LVMH, the owner of Louis Vuitton and Dior, flagged a rapid acceleration in mainland China in April as shoppers clamored to make purchases delayed by lockdowns. Sales in mainland China turned positive in April for Gucci owner, Kering, buoyed by the repatriation of tourist spending and pent-up consumer demand.
But with the Chinese economy shrinking for the first time since at least 1992 last quarter, many consumers are expected to rein in spending. That’s cast doubt on whether the current bout of catching up on purchases thwarted by quarantine measures signals a durable rebound.
The current bounce – or rebound – in the Chinese consumer demand will help global luxury-goods makers mitigate the sales hit in the U.S. and European markets as these nations continue to battle the virus.
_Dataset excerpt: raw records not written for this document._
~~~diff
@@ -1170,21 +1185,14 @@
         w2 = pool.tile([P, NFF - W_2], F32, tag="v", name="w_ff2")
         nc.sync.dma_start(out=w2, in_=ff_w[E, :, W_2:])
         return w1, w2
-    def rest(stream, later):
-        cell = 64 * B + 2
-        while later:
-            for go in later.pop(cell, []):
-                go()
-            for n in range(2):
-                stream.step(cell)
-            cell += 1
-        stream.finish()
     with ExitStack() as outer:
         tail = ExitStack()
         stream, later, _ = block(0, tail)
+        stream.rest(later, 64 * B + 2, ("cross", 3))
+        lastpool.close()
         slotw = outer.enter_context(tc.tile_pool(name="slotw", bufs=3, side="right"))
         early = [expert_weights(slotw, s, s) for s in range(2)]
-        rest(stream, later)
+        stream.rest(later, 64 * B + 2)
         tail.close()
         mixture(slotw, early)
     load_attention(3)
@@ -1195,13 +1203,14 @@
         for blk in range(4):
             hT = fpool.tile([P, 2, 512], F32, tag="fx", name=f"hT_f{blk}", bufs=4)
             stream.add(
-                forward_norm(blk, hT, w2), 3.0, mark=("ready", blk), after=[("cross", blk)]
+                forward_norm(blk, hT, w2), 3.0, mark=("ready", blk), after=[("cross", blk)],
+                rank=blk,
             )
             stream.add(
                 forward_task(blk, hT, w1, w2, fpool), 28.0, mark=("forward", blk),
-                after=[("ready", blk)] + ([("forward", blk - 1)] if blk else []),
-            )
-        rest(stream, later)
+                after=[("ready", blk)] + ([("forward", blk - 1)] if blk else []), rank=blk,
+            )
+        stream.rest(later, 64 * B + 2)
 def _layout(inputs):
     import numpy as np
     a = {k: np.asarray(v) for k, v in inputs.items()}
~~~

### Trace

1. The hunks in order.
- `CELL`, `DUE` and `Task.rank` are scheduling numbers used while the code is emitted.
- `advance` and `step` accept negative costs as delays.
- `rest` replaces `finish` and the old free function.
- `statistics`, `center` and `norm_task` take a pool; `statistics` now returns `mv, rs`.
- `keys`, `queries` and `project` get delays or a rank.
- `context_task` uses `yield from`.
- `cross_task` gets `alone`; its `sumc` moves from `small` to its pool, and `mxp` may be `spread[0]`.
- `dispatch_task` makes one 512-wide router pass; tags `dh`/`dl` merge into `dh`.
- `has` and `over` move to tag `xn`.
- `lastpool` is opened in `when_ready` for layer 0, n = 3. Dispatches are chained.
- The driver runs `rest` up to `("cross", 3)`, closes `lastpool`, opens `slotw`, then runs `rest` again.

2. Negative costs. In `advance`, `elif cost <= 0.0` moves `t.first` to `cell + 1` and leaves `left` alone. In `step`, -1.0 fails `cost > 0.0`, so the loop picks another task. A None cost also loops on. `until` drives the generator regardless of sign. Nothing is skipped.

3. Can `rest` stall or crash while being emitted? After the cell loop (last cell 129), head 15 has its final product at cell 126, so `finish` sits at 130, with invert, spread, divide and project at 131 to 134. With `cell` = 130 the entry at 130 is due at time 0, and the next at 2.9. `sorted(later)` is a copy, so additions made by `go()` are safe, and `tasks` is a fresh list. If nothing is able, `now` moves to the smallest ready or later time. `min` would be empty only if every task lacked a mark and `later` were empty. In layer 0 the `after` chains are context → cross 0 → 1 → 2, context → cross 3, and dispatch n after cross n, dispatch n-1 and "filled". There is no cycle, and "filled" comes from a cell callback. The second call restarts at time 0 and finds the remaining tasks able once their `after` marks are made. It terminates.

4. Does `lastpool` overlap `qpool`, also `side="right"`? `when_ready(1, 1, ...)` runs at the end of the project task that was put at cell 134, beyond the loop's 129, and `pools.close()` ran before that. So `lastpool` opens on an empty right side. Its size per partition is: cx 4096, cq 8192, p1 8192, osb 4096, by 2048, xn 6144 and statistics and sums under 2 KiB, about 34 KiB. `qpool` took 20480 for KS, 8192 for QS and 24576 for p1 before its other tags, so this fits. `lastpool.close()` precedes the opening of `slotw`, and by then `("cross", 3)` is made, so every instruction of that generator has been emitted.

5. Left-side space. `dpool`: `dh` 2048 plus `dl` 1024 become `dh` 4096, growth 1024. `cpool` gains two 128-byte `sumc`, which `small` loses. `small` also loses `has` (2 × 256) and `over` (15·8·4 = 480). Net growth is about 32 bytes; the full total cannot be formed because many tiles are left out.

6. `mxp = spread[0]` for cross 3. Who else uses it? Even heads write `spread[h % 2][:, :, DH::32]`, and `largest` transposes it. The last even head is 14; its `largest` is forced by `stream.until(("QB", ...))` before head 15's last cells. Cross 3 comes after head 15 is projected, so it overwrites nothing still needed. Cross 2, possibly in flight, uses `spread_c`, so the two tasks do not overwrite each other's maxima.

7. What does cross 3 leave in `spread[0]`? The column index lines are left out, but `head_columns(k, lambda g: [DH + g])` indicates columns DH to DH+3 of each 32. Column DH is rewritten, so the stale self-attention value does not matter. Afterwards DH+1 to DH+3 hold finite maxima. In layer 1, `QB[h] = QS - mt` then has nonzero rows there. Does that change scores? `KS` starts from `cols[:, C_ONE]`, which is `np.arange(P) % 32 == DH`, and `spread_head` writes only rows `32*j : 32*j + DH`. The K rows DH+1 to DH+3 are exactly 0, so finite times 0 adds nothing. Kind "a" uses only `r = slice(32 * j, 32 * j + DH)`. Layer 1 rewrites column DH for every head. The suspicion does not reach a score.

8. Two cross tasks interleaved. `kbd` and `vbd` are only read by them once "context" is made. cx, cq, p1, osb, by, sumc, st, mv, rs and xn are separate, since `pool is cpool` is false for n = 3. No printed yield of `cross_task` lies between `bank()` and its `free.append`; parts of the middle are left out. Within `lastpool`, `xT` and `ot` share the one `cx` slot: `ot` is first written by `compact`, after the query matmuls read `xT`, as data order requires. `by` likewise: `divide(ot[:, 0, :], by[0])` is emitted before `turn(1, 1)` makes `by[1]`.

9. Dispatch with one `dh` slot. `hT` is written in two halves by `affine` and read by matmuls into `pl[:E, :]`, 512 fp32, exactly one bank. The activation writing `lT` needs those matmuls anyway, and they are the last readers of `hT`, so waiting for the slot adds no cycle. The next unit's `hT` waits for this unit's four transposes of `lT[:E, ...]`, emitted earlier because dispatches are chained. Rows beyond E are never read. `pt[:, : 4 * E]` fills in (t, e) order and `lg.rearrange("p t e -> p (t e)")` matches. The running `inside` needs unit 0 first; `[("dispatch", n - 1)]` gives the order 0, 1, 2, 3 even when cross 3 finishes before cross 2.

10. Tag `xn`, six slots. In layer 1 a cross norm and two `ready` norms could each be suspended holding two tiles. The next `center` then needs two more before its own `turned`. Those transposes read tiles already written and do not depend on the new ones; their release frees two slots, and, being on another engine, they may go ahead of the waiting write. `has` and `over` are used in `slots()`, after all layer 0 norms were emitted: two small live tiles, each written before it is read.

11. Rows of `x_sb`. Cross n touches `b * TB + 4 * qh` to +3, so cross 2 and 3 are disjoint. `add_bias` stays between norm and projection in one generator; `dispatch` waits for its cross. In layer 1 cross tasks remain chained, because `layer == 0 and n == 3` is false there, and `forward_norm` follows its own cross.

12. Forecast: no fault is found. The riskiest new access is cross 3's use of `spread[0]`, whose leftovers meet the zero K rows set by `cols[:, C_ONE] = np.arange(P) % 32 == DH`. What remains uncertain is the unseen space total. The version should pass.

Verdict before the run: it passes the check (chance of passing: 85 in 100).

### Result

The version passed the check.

The growth in Moutai’s revenue, which relies almost solely on the domestic market for revenue, came despite restaurants and bars staying shut through most of the first quarter.
The scarcity of the high-end baijiu helped keep demand strong. Consumers still sought out Moutai’s fiery liquor, which is highly coveted by the growing middle class. The results are a testament to the drink’s staying power throughout the crisis, and consumers’ ability to get access to baijiu bottles despite the restrictions.
Citigroup Inc. analysts including Xiaopo Wei lifted their target price for Moutai by 29% to 1,450 yuan after the better-than-expected earnings and said the distiller provides an unique opportunity for investors in China’s consumer staple sector, given its resilient growth amid volatile market conditions.
Moutai, like fellow premium baijiu maker Wuliangye Yibin Co., also benefited from lucky timing with Lunar New Year, traditionally their peak sales season of the year, falling earlier than usual this year with the holiday starting on Jan. 24. By the time the coronavirus epidemic broke out in earnest in China — the central Chinese city of Wuhan was sealed off on Jan. 23 — distributors had already completed their orders.
So when retail prices of bottles fell in February and March as the epidemic shut down China’s economy, it was distributors whose profits were hurt and not the distillers.
Wuliangye reported 19% profit growth for the first quarter and Jefferies Hong Kong Ltd. analysts raised their target price and earnings estimate for the year for Moutai’s rival. Wuliangye shares rose as much as 4.5% on Tuesday.
The positive results may be a hopeful sign for the rest of the year. Moutai had set a more modest sales growth target of 10% for this year, after revenue rose about 15% for 2019, missing analyst estimates for the first time since 2015. The disappointing results raised concerns that consumer sentiment in China was weakening even before the virus outbreak hit the market.